Cover image of "The Book of the Unnamed Midwife," a feminist story

Meg Elison‘s debut novel, The Book of the Unnamed Midwife, won the prestigious Philip K. Dick Award and was included among the Publishers Weekly Best Books of the Year, 2016, and Amazon Best Books of the Year, 2016. It’s another sign that science fiction has come of age, no longer confined to a readers’ ghetto. The novel is a powerful feminist story set principally in the US in the near future. An unstoppable “plague” has killed off nearly all the human race but has proven far more lethal for women and children than for men.

In the aftermath of the pandemic, a registered nurse-midwife at the University of California-San Francisco (UCSF) has awakened after a weeks-long bout with the illness, only to find that her lover, a physician named Jack, has disappeared and everyone else in the hospital is dead. We never learn the midwife’s name: as she staggers through the desolate world, encountering other living human beings only occasionally, she introduces herself under a series of assumed names.

“The book” of the title is her diary, a searing account of her feelings and experiences in a world gone mad.

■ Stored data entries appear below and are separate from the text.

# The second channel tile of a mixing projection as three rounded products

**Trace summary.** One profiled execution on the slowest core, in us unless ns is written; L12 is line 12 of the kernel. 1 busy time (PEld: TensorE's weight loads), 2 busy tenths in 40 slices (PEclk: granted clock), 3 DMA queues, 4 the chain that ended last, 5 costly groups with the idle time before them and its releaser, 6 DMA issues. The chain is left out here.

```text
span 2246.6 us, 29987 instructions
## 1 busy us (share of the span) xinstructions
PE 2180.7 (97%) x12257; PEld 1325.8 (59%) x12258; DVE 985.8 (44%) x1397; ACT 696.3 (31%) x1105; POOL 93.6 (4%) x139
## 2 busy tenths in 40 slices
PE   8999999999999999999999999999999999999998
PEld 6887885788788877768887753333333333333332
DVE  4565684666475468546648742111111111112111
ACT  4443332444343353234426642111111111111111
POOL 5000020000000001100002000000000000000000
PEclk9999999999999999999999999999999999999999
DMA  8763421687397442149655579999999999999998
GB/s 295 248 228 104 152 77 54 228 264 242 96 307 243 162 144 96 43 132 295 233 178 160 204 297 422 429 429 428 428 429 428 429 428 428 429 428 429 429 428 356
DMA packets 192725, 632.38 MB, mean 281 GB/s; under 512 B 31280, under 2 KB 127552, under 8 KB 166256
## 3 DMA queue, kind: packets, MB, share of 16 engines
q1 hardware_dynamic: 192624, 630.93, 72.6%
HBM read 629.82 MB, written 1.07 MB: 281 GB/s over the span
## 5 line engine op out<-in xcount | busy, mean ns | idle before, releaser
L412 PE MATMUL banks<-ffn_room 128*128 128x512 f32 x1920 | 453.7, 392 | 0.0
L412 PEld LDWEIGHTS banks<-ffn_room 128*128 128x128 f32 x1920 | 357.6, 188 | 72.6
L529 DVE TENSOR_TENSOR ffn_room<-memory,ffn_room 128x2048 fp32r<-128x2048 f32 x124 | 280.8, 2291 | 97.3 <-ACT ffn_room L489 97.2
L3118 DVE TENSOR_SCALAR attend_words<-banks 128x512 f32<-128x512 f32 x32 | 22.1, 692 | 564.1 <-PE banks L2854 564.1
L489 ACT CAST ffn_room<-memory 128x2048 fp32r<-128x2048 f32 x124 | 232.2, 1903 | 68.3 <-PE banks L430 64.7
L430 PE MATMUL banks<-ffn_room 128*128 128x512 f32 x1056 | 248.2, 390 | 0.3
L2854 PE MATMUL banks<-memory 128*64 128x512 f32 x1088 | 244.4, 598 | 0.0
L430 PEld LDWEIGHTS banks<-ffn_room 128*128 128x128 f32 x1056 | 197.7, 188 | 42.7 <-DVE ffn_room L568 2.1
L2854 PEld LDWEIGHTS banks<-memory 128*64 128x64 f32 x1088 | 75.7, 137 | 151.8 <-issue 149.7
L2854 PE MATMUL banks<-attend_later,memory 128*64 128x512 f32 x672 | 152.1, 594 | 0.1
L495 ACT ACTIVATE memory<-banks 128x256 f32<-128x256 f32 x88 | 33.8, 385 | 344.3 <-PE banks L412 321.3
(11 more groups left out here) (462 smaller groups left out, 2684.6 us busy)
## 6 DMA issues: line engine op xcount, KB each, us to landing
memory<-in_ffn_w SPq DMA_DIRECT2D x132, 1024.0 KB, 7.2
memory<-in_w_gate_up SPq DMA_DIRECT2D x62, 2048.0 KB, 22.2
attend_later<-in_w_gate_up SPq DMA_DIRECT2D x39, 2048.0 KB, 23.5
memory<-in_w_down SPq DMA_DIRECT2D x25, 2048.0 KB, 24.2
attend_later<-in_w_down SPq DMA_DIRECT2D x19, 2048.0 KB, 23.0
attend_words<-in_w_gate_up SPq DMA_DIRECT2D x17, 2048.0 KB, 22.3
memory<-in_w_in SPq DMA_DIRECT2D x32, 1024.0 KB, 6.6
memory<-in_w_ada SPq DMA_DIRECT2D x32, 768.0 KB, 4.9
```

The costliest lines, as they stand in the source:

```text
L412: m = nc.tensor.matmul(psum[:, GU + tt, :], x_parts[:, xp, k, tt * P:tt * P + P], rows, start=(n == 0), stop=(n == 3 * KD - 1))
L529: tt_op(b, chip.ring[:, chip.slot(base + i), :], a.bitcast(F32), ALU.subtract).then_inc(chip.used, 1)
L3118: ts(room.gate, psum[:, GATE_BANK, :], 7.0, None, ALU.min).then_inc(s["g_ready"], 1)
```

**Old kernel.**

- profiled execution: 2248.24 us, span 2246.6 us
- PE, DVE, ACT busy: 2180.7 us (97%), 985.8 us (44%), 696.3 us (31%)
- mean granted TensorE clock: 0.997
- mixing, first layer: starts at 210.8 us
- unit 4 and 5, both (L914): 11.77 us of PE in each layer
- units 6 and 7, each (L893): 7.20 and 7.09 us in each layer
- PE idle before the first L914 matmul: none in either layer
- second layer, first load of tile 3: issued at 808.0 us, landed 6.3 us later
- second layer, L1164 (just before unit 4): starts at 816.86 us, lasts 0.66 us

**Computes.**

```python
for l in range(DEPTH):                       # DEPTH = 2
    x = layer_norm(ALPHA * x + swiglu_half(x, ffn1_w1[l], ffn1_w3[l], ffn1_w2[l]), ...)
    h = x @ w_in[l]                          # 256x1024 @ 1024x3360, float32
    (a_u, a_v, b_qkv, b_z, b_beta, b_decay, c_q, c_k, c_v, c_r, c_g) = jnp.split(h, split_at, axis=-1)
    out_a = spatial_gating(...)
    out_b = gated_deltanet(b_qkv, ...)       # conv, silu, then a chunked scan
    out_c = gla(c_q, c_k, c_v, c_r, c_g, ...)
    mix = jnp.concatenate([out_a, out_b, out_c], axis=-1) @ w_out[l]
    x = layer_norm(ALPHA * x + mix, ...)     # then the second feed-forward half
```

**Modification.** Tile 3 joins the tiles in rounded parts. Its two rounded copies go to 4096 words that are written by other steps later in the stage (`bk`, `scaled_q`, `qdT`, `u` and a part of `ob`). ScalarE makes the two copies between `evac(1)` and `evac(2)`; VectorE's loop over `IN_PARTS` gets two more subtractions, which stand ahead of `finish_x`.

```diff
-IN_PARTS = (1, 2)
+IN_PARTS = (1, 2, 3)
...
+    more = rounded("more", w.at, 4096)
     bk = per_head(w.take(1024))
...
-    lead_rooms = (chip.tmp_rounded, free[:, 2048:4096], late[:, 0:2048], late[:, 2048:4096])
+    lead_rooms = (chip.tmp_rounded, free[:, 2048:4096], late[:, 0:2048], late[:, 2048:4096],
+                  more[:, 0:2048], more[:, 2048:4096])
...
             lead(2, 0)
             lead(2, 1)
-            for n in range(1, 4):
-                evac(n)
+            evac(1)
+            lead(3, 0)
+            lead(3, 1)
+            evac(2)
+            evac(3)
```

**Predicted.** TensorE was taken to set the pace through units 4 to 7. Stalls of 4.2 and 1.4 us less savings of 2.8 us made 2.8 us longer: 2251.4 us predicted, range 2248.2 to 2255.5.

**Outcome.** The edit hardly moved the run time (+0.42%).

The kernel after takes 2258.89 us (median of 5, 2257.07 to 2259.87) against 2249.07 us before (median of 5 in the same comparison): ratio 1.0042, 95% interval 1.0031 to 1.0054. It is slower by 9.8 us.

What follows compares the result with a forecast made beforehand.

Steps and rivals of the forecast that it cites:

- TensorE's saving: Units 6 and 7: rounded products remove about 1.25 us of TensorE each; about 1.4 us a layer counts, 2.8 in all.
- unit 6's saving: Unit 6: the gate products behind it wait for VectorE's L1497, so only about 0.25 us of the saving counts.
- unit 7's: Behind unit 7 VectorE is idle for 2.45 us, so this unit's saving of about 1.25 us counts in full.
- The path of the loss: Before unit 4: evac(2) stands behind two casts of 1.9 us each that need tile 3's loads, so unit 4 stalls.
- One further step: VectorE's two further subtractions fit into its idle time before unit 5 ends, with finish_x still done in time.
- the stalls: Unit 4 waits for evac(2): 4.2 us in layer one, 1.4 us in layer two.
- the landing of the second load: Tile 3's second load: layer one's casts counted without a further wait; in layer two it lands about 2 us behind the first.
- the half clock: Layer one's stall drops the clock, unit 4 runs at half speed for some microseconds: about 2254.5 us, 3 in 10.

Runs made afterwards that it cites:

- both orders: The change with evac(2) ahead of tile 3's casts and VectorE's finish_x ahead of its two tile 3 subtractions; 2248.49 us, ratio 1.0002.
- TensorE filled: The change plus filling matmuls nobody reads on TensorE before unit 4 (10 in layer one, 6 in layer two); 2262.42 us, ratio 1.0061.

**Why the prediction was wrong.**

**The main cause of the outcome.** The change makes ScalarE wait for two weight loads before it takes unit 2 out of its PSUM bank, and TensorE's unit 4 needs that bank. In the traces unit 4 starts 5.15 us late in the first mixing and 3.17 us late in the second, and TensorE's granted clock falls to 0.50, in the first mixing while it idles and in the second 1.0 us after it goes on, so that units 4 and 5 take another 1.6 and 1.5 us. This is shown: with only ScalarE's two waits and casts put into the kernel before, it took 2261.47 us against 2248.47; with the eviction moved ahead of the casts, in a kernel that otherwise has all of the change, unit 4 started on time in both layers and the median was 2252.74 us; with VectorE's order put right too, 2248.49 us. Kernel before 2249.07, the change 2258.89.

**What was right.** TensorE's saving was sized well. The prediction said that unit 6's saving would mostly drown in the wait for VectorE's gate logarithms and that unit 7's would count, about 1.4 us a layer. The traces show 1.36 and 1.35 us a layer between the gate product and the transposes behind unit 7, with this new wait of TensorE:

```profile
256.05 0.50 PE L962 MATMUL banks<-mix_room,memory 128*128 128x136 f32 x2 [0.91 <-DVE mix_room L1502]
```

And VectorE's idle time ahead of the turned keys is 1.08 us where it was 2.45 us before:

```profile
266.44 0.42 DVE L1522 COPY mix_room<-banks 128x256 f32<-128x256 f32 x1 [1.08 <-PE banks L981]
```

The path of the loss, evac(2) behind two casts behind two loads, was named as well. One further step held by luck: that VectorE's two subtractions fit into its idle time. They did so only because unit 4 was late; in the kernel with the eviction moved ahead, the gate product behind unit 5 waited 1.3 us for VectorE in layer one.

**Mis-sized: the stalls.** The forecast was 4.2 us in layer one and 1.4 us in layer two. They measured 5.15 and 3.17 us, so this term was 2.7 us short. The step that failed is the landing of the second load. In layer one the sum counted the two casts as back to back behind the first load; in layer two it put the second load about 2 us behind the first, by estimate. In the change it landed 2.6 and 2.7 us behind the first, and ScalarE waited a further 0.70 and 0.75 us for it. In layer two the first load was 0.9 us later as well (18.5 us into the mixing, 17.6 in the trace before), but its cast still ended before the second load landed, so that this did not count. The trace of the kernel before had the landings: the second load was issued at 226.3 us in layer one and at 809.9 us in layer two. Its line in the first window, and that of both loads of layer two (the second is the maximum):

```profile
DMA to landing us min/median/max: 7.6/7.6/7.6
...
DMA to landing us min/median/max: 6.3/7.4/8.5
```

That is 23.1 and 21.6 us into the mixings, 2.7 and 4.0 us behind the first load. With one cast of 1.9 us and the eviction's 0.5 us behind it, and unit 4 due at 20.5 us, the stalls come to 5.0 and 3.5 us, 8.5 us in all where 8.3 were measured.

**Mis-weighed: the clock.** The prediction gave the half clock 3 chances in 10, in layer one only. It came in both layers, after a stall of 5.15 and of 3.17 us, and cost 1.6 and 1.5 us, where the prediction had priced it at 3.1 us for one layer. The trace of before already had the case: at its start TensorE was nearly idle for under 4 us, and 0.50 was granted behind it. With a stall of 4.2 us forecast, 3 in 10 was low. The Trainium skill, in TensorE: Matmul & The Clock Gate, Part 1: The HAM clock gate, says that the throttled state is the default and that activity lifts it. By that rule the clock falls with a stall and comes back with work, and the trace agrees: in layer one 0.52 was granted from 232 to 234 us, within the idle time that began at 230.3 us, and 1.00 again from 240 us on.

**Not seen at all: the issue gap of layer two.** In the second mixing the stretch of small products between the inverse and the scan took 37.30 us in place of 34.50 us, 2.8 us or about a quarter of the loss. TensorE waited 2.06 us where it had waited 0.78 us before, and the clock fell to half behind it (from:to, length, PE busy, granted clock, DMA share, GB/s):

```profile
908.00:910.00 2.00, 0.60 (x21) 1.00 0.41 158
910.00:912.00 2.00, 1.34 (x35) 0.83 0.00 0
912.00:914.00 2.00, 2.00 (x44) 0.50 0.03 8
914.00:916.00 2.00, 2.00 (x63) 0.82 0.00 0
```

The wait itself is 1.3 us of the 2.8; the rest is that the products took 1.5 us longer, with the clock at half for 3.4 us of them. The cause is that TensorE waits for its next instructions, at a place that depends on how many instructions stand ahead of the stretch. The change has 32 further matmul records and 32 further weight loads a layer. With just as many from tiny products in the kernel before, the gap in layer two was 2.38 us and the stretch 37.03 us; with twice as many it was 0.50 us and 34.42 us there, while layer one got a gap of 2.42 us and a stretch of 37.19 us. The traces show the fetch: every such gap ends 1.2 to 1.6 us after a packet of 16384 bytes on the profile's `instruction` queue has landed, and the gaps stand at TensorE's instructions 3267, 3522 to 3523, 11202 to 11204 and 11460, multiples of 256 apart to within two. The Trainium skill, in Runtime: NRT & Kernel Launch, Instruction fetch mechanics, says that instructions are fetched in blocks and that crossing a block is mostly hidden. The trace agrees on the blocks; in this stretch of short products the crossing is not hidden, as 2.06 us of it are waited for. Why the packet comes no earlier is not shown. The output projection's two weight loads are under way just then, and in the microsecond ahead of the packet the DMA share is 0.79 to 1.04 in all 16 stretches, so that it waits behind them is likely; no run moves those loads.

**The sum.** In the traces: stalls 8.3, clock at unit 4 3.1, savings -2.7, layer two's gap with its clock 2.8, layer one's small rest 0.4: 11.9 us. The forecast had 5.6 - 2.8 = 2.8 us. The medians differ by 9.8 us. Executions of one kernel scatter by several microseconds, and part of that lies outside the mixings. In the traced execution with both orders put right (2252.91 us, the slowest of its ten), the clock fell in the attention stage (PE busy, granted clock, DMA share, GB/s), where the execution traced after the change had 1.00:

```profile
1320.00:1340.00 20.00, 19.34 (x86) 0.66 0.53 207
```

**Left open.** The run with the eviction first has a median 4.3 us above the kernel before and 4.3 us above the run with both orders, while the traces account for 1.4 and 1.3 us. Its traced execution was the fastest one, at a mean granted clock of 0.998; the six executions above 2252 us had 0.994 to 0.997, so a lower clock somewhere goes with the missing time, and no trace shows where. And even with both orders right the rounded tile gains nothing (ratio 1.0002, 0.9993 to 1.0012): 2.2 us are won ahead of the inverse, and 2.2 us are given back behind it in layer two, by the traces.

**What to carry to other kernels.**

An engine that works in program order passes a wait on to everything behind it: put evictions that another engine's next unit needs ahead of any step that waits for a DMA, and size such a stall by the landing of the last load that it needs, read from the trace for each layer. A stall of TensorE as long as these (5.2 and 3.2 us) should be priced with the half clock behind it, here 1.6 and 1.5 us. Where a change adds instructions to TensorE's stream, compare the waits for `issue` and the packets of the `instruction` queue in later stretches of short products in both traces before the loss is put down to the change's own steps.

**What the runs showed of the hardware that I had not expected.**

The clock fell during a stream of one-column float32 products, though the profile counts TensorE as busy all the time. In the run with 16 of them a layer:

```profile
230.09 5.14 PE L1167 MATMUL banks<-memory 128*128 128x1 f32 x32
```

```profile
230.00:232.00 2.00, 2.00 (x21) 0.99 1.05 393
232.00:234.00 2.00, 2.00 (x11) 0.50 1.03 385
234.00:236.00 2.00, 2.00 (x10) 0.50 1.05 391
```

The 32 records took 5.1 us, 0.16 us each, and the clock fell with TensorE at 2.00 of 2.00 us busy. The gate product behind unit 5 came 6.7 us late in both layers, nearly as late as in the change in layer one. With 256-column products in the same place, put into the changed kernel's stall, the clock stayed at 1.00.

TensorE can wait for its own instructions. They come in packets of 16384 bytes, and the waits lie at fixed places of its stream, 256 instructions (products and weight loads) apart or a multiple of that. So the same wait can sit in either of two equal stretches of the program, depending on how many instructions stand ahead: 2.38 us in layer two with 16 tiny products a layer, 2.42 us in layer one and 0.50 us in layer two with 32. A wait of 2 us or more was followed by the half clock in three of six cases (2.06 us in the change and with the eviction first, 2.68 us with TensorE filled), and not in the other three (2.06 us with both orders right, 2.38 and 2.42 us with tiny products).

A diligent diarist, she incorporates stories from others she meets along the way. Several generations later, the midwife’s book represents for at least one community the only full account of the collapse that followed the plague. In a twist reminiscent of Walter M. Miller’s A Canticle for Leibowitz, the book is treated with reverence by the survivors, who are gradually building a new, matriarchal civilization.


The Book of the Unnamed Midwife by Meg Elison ★★★★☆


The midwife slowly makes her way, partly on foot, partly by car or bicycle, and later by snowmobile, from San Francisco through Northern California, Oregon, Idaho, and Utah. She frequently encounters violent, sex-crazed men who victimize every woman or girl within their reach, typically enslaving them. Much more rarely, she comes across a woman or a helpful man. She survives by plundering abandoned homes, avoiding the rotting corpses of the dead—and by using the guns and rifles she manages to accumulate from time to time. (Her father had taught her to shoot.)

As the months go by, remaining food, fuel, weapons, and ammunition become ever more scarce. From time to time, she joins one or two others and settles down temporarily, but those connections don’t last. Later, she comes across a new phenomenon: a “hive” in which a single woman rules over a household of several or even dozens of men, doling out sexual favors at whim. Most of the small towns she visits are abandoned. The midwife chooses to avoid the cities, where greater danger lies.

Eventually, after harrowing experiences that force her to kill without compunction, the midwife arrives in a peaceful and thriving community, where she takes up her practice as a nurse and midwife once again. Since the plague struck, no babies have survived birth. In fact, many of their mothers die as well. The midwife has lost hope—but prematurely so.

The Book of the Unnamed Midwife is a rewarding read, but it’s flawed. I found myself wondering who was telling the story. The tale unfolds in a series of excerpts from the midwife’s book, interspersed with a third-person narrative. For much of the book, the narrative focuses only on the midwife. Then the narrative’s scope widens, first to other people and other parts of the US and later to the entire planet. Perhaps it’s irrational of me to expect that a contemporary novel would follow all the dictates of logic. Maybe I’m just too old.